I would expect us to use the RMM Pool

Additional Context: This seems to be cause of problems in a dask-sql+dask-ml workflow where the pool grows to maximum device memory ( which is the default behavior) causing problems with the ML inference.

CC: @randerzander

dantegd commented 2 years ago

I can reproduce, though the error doesn't always manifest exactly the same, it is in not in the initialization of cublas or cuolver always. I got the following error:

(ns0113) ➜  python git:(branch-22.02) ✗ python repro.py
CUBLAS call='cublasCreate(&cublas_handle_)' at file=_deps/raft-src/cpp/include/raft/handle.hpp line=87 failed with CUBLAS_STATUS_NOT_INITIALIZED
github-actions[bot] commented 2 years ago

This issue has been labeled inactive-30d due to no recent activity in the past 30 days.
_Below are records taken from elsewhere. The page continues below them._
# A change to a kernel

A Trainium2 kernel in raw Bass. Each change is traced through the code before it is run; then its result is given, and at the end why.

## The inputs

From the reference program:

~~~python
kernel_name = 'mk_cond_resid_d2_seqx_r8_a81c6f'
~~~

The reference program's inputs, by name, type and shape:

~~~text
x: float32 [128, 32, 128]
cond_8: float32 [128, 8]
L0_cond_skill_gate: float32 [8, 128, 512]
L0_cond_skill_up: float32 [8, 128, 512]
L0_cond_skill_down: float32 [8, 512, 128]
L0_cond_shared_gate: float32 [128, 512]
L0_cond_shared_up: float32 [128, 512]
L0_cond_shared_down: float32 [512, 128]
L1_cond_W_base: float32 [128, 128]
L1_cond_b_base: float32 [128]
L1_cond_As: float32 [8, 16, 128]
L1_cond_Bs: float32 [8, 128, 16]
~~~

Please close this issue if no further response or action is needed. Otherwise, please respond with a comment indicating any updates or changes to the original issue and/or confirm this issue still needs to be addressed. This issue will be labeled inactive-90d if there is no activity in the next 60 days.

github-actions[bot] commented 2 years ago

This issue has been labeled inactive-90d due to no recent activity in the past 90 days. Please close this issue if no further response or action is needed. Otherwise, please respond with a comment indicating any updates or changes to the original issue and/or confirm this issue still needs to be addressed.